▶ [Problem description]:
Reproduce the records below exactly, but only between the lines holding "np.random.seed(seed)" and "jax.random.normal(ks[2], (D_IN, E), jnp.float32)", inclusive.

▶ [Entries shown]:
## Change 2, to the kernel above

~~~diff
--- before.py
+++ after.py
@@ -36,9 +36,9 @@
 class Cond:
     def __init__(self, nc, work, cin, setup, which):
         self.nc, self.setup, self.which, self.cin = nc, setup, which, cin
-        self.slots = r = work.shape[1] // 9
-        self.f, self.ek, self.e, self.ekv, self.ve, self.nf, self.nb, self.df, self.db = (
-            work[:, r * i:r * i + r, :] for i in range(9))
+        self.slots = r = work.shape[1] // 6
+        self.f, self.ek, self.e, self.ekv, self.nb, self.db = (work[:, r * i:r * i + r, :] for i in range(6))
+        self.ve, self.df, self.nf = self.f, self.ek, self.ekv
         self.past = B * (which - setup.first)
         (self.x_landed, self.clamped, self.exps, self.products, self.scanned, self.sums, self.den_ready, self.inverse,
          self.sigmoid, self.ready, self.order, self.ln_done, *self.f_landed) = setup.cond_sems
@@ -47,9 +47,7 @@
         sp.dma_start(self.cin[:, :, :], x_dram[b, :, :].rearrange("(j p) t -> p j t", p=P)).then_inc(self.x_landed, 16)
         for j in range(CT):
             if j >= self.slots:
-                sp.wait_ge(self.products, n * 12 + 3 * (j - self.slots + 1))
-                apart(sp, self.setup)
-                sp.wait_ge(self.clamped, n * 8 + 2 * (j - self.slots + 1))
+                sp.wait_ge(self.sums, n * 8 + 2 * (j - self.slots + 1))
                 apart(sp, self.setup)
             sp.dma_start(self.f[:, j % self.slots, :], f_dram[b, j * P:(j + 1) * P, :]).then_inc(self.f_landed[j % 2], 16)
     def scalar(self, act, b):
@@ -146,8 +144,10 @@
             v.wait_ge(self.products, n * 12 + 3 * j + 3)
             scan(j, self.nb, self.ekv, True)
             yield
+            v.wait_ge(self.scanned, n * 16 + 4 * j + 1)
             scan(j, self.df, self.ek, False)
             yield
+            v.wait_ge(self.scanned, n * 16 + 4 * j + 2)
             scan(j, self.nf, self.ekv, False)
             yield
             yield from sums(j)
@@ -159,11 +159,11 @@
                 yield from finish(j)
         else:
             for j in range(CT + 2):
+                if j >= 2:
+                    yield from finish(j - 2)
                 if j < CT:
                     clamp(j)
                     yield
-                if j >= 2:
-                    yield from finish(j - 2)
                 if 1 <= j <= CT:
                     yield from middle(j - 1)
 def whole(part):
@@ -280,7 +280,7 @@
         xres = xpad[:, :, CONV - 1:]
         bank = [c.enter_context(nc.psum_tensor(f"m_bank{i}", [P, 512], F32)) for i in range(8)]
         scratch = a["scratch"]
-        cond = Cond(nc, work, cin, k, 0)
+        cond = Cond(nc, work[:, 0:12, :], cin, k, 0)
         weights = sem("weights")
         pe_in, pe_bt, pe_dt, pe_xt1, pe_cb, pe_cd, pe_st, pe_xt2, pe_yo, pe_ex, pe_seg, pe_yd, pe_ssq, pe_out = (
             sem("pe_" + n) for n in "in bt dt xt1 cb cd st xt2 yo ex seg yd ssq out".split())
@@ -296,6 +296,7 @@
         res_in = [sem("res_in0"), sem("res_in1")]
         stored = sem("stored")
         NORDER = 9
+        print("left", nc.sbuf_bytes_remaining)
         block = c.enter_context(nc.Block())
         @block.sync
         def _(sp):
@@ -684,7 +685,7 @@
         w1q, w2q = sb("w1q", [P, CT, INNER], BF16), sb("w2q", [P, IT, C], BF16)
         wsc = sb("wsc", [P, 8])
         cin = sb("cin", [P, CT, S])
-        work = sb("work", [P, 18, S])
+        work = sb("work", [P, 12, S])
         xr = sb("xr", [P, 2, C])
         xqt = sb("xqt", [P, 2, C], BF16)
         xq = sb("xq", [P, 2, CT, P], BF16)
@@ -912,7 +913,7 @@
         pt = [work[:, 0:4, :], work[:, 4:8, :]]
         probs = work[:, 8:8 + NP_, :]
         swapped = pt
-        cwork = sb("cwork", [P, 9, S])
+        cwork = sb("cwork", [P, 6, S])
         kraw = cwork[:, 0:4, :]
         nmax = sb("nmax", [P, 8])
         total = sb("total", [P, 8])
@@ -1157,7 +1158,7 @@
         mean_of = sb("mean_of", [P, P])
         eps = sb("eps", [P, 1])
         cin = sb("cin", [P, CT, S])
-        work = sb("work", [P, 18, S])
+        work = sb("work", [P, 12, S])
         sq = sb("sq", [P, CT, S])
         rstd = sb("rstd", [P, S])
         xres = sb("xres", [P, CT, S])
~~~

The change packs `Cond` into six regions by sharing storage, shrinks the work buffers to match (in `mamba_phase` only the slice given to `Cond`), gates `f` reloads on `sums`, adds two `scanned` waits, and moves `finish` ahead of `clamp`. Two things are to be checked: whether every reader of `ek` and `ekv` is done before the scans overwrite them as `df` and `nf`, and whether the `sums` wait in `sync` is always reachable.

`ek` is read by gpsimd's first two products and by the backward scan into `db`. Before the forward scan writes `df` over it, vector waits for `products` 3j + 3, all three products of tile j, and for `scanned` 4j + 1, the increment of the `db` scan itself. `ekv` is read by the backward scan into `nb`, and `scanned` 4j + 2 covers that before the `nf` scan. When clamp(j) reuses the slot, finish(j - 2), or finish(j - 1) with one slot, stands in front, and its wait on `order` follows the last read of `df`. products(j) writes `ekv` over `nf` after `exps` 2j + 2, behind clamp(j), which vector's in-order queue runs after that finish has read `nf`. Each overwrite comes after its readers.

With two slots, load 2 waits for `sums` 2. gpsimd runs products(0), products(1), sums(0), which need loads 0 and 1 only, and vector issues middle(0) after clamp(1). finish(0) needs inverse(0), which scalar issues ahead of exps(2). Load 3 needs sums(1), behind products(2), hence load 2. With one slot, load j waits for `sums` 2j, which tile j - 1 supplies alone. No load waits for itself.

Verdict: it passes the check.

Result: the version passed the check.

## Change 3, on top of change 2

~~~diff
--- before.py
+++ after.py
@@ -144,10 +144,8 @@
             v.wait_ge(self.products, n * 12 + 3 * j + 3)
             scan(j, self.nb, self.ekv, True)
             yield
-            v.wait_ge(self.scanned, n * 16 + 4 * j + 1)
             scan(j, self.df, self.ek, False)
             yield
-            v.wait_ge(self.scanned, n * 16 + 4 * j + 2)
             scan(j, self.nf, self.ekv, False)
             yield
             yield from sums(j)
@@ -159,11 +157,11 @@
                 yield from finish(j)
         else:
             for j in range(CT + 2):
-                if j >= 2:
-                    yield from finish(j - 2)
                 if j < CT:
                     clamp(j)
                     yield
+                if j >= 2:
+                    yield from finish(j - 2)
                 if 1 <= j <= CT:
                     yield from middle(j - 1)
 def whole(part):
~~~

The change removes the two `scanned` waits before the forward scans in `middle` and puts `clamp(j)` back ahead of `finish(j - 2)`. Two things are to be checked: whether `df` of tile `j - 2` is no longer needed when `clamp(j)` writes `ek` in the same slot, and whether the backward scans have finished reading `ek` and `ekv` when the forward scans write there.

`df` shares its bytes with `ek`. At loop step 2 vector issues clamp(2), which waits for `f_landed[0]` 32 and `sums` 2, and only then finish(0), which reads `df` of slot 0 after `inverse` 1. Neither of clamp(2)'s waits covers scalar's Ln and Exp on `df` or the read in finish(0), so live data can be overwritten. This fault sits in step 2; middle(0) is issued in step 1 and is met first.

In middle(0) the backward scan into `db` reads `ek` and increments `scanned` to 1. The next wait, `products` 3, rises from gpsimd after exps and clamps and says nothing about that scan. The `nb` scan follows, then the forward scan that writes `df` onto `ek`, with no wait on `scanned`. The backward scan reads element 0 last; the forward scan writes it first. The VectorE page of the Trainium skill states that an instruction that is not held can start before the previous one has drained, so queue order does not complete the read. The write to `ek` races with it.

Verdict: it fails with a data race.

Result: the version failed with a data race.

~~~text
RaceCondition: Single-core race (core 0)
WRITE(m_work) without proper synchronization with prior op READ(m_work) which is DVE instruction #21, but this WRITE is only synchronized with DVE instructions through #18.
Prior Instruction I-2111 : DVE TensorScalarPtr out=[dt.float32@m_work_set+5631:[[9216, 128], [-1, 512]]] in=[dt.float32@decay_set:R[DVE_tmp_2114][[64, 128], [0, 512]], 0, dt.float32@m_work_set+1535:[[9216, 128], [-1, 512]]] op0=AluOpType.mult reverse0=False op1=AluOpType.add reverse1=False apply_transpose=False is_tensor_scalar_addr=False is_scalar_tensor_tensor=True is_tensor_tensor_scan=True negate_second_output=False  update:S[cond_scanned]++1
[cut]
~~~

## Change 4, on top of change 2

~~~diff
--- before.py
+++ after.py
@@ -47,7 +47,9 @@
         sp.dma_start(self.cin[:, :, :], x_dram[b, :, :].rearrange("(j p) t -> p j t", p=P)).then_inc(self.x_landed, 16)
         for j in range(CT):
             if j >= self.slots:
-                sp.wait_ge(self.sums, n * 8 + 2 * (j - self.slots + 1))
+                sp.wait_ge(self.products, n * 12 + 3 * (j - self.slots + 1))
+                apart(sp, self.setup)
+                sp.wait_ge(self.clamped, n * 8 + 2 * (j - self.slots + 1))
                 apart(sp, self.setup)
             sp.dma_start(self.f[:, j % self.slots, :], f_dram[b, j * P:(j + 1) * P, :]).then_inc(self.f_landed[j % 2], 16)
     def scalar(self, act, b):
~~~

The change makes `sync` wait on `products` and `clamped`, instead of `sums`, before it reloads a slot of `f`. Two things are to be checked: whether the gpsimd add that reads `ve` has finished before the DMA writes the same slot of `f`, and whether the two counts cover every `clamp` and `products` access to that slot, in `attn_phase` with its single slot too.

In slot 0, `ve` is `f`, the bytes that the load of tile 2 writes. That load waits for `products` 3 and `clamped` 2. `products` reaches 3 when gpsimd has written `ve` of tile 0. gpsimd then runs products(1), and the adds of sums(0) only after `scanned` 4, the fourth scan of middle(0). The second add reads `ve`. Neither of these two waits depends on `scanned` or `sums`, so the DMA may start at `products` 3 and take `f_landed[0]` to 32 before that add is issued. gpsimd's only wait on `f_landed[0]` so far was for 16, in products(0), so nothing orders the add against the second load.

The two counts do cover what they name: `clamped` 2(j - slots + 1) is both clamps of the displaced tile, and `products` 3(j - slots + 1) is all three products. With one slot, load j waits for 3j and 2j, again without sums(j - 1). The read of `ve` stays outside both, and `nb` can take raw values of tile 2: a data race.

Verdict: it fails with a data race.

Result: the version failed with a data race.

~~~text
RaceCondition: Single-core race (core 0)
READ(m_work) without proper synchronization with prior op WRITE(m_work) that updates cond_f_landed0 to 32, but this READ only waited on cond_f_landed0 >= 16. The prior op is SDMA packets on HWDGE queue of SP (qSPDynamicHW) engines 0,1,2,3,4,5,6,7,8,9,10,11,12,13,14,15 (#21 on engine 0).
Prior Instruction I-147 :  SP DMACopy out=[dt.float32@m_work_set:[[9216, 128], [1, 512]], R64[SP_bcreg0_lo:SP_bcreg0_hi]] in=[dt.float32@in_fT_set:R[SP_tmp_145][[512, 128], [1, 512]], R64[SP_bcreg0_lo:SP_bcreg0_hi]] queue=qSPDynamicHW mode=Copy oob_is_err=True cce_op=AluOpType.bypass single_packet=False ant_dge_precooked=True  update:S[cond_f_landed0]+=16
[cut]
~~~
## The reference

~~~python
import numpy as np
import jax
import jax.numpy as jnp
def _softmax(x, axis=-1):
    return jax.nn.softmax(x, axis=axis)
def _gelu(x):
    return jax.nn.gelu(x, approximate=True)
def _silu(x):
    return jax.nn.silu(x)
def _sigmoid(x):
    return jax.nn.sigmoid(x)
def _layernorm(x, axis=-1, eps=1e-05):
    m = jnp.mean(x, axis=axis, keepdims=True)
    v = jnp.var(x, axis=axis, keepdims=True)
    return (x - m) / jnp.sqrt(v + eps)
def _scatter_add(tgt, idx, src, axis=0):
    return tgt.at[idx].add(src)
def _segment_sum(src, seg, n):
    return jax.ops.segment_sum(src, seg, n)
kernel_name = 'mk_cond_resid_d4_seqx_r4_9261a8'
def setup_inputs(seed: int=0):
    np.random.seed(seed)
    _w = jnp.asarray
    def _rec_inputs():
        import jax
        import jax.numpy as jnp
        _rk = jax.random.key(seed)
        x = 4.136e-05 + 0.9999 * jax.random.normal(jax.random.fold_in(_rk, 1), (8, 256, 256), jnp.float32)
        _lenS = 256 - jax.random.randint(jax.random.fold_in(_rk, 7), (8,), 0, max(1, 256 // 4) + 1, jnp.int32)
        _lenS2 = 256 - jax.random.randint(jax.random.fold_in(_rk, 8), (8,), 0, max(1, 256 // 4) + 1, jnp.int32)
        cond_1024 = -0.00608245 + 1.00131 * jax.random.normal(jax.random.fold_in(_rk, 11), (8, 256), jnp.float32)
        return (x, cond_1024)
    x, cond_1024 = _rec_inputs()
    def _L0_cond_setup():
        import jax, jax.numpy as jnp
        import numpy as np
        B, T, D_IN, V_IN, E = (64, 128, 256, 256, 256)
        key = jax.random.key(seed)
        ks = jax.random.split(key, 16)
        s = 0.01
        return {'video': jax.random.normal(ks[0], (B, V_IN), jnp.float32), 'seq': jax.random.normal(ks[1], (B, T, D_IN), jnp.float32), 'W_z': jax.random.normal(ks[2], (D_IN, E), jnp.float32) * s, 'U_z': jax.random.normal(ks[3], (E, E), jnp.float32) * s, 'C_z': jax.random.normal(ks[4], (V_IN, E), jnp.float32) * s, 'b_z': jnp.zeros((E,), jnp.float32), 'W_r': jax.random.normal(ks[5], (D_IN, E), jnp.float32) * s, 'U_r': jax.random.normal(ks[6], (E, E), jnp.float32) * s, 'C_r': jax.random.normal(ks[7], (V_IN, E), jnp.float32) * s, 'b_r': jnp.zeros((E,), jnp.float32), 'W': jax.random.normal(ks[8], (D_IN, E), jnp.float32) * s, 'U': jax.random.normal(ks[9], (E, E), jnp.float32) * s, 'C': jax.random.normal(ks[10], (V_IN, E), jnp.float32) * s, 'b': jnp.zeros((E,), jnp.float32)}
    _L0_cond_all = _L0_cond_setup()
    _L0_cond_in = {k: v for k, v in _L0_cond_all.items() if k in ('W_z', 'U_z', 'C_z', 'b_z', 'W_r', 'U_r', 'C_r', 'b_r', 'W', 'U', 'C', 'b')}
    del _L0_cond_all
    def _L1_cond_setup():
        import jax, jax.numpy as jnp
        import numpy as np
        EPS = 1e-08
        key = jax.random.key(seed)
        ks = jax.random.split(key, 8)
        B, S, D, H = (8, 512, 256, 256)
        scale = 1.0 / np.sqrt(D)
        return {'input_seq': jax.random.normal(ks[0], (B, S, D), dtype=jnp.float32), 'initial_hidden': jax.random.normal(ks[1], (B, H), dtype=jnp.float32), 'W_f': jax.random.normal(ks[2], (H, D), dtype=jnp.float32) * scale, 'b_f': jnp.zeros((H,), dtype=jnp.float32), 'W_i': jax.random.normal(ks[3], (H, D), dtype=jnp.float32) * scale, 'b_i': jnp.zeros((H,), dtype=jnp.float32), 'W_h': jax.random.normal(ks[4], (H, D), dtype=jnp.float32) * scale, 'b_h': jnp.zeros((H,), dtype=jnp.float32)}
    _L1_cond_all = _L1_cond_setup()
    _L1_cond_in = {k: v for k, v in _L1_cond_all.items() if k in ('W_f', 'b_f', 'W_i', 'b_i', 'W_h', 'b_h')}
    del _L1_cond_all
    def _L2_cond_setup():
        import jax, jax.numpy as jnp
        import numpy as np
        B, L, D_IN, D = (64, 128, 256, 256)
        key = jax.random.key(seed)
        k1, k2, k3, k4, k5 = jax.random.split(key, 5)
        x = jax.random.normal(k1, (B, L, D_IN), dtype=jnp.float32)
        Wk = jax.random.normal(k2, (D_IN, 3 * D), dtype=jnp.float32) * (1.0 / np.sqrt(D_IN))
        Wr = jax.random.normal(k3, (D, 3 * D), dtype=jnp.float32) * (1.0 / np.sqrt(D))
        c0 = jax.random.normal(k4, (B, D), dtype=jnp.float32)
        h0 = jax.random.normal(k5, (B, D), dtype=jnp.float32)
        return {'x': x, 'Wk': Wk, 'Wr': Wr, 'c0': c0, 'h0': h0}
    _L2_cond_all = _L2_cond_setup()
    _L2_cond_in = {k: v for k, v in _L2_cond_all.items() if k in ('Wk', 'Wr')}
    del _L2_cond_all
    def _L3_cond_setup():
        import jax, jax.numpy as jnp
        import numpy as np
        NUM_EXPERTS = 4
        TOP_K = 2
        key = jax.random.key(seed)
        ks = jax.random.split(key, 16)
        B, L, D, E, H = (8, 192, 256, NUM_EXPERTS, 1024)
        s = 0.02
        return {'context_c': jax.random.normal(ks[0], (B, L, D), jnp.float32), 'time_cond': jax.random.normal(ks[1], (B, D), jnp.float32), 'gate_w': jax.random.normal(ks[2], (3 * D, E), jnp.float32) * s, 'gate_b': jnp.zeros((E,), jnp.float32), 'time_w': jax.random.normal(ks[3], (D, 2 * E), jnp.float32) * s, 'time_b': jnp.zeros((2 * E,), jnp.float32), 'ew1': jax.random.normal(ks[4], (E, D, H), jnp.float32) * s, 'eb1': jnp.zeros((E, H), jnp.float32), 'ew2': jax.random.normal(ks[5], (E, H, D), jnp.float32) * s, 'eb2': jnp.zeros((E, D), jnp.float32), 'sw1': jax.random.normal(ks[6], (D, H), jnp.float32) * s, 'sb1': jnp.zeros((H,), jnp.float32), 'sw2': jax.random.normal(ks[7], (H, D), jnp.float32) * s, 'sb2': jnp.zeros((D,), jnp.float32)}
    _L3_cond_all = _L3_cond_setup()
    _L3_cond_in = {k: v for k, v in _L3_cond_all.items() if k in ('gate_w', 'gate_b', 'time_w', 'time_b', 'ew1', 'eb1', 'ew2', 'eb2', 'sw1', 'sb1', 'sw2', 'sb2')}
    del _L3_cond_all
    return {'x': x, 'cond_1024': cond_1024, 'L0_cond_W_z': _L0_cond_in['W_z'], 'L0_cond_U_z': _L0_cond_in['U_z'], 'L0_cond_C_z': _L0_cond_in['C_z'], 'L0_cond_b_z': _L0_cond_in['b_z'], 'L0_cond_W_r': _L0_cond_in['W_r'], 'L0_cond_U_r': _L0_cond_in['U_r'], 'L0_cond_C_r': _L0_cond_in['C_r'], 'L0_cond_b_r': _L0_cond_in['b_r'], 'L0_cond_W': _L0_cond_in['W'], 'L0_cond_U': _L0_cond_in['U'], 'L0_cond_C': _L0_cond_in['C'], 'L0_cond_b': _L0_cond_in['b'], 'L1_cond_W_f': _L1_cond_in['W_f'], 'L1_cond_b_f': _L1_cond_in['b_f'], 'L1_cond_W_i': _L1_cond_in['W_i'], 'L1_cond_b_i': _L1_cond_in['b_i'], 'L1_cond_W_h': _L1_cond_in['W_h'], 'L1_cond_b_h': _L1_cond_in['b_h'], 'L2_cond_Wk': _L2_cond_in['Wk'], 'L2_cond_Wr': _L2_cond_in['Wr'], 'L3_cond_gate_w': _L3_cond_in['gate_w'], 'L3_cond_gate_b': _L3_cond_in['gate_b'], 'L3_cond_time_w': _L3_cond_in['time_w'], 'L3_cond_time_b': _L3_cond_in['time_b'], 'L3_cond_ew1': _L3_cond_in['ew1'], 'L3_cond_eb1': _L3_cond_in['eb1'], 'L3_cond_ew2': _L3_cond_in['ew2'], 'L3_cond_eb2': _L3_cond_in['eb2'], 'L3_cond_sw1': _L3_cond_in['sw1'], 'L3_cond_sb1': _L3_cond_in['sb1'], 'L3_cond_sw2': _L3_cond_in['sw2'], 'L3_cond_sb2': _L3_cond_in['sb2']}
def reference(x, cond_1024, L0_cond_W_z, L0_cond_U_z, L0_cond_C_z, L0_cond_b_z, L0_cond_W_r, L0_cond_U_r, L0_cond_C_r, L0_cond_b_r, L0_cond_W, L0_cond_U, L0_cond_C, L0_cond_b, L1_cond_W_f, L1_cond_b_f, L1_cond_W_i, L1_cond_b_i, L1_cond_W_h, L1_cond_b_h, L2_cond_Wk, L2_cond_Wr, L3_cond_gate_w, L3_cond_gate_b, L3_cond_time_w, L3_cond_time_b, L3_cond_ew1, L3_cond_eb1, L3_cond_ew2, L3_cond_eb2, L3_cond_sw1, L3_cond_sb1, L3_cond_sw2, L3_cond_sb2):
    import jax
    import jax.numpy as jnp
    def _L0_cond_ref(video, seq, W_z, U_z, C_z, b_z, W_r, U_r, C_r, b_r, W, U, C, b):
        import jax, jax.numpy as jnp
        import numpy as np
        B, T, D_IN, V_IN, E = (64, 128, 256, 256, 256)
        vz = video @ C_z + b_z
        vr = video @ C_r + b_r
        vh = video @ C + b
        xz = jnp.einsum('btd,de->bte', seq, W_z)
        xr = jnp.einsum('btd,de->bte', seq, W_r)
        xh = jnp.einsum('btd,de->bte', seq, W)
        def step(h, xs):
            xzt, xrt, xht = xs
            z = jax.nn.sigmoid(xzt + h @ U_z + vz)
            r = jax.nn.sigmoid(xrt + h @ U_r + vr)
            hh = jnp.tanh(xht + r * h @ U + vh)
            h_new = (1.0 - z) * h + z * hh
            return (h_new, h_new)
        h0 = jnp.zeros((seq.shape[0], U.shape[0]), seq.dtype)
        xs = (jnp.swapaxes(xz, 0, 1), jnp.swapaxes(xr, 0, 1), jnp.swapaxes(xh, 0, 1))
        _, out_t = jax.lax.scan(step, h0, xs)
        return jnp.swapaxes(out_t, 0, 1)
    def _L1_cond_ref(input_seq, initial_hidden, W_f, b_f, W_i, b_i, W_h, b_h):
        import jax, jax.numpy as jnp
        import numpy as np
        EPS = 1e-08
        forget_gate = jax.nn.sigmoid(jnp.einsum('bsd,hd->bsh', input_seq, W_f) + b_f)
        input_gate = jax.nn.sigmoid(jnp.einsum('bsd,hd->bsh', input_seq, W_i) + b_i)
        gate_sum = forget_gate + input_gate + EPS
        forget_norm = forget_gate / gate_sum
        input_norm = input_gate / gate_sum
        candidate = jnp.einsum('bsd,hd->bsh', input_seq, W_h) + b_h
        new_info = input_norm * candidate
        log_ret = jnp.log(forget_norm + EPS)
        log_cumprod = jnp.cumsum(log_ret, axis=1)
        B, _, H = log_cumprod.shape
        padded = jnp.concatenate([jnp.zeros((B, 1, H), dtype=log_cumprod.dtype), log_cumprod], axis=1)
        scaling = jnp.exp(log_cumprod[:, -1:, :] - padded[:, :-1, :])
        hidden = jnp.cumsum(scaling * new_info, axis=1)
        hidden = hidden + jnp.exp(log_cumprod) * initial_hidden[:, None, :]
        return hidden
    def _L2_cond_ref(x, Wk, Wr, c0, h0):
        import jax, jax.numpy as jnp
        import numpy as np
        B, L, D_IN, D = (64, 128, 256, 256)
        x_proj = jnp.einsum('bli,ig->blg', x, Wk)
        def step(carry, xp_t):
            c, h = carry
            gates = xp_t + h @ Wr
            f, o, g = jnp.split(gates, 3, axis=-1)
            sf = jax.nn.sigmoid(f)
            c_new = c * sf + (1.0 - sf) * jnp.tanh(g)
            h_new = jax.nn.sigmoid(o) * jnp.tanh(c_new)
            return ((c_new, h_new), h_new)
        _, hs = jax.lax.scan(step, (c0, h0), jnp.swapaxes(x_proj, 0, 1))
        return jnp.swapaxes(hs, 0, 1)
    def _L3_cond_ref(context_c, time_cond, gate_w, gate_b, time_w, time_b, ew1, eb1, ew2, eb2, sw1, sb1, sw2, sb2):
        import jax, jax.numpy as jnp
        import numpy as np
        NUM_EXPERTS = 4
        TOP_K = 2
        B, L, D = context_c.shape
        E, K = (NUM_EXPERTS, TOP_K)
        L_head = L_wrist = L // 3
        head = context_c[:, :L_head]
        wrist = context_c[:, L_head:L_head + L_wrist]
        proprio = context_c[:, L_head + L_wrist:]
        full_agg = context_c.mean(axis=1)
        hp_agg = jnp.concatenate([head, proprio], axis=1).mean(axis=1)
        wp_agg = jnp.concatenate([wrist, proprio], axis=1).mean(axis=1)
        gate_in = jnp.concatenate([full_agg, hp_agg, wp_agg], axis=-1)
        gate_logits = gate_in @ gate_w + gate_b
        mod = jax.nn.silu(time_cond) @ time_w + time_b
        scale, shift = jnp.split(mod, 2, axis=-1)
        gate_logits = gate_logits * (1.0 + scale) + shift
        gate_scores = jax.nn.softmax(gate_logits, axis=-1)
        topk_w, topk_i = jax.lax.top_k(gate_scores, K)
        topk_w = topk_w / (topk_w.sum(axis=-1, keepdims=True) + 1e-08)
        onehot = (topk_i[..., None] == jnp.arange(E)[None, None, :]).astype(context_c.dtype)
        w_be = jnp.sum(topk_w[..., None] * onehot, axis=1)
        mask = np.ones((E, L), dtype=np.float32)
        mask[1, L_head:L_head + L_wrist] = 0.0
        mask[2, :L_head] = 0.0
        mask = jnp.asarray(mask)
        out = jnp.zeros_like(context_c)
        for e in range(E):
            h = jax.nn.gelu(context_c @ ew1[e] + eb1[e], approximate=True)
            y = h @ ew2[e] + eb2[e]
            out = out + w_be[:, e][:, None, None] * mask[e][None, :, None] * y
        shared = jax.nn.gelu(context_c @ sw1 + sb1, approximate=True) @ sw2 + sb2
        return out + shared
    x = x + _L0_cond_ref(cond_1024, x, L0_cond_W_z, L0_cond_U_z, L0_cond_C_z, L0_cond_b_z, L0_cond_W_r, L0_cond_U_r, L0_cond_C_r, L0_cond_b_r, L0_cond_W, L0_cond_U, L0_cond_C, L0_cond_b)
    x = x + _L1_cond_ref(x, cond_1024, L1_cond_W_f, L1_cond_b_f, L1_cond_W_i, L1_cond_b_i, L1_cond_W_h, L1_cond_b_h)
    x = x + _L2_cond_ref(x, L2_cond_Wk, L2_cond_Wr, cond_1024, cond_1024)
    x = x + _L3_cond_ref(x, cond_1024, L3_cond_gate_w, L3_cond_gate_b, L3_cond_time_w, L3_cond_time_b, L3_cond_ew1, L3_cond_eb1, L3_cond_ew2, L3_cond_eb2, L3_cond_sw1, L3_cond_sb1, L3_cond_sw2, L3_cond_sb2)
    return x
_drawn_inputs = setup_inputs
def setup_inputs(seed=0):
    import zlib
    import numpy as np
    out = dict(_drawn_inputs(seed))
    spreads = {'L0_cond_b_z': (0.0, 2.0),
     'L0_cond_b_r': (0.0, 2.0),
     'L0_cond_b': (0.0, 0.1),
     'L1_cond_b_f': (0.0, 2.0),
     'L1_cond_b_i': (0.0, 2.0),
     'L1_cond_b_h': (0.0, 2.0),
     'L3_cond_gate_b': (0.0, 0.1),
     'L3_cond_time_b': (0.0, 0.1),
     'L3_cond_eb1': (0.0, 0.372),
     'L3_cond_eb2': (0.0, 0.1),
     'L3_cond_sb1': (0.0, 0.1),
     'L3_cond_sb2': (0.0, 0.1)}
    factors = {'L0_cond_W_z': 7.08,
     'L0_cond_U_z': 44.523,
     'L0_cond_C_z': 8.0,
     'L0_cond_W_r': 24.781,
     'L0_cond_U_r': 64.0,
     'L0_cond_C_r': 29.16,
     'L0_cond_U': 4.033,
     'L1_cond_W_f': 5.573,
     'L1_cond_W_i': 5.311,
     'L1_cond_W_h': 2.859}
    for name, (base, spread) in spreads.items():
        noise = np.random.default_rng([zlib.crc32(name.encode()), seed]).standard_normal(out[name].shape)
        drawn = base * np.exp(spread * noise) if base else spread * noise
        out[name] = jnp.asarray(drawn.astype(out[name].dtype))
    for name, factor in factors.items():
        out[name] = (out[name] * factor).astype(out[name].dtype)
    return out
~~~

▶ [The completed task]:
    np.random.seed(seed)
    _w = jnp.asarray
    def _rec_inputs():
        import jax
        import jax.numpy as jnp
        _rk = jax.random.key(seed)
        x = 4.136e-05 + 0.9999 * jax.random.normal(jax.random.fold_in(_rk, 1), (8, 256, 256), jnp.float32)
        _lenS = 256 - jax.random.randint(jax.random.fold_in(_rk, 7), (8,), 0, max(1, 256 // 4) + 1, jnp.int32)
        _lenS2 = 256 - jax.random.randint(jax.random.fold_in(_rk, 8), (8,), 0, max(1, 256 // 4) + 1, jnp.int32)
        cond_1024 = -0.00608245 + 1.00131 * jax.random.normal(jax.random.fold_in(_rk, 11), (8, 256), jnp.float32)
        return (x, cond_1024)
    x, cond_1024 = _rec_inputs()
    def _L0_cond_setup():
        import jax, jax.numpy as jnp
        import numpy as np
        B, T, D_IN, V_IN, E = (64, 128, 256, 256, 256)
        key = jax.random.key(seed)
        ks = jax.random.split(key, 16)
        s = 0.01
        return {'video': jax.random.normal(ks[0], (B, V_IN), jnp.float32), 'seq': jax.random.normal(ks[1], (B, T, D_IN), jnp.float32), 'W_z': jax.random.normal(ks[2], (D_IN, E), jnp.float32) * s, 'U_z': jax.random.normal(ks[3], (E, E), jnp.float32) * s, 'C_z': jax.random.normal(ks[4], (V_IN, E), jnp.float32) * s, 'b_z': jnp.zeros((E,), jnp.float32), 'W_r': jax.random.normal(ks[5], (D_IN, E), jnp.float32) * s, 'U_r': jax.random.normal(ks[6], (E, E), jnp.float32) * s, 'C_r': jax.random.normal(ks[7], (V_IN, E), jnp.float32) * s, 'b_r': jnp.zeros((E,), jnp.float32), 'W': jax.random.normal(ks[8], (D_IN, E), jnp.float32) * s, 'U': jax.random.normal(ks[9], (E, E), jnp.float32) * s, 'C': jax.random.normal(ks[10], (V_IN, E), jnp.float32) * s, 'b': jnp.zeros((E,), jnp.float32)}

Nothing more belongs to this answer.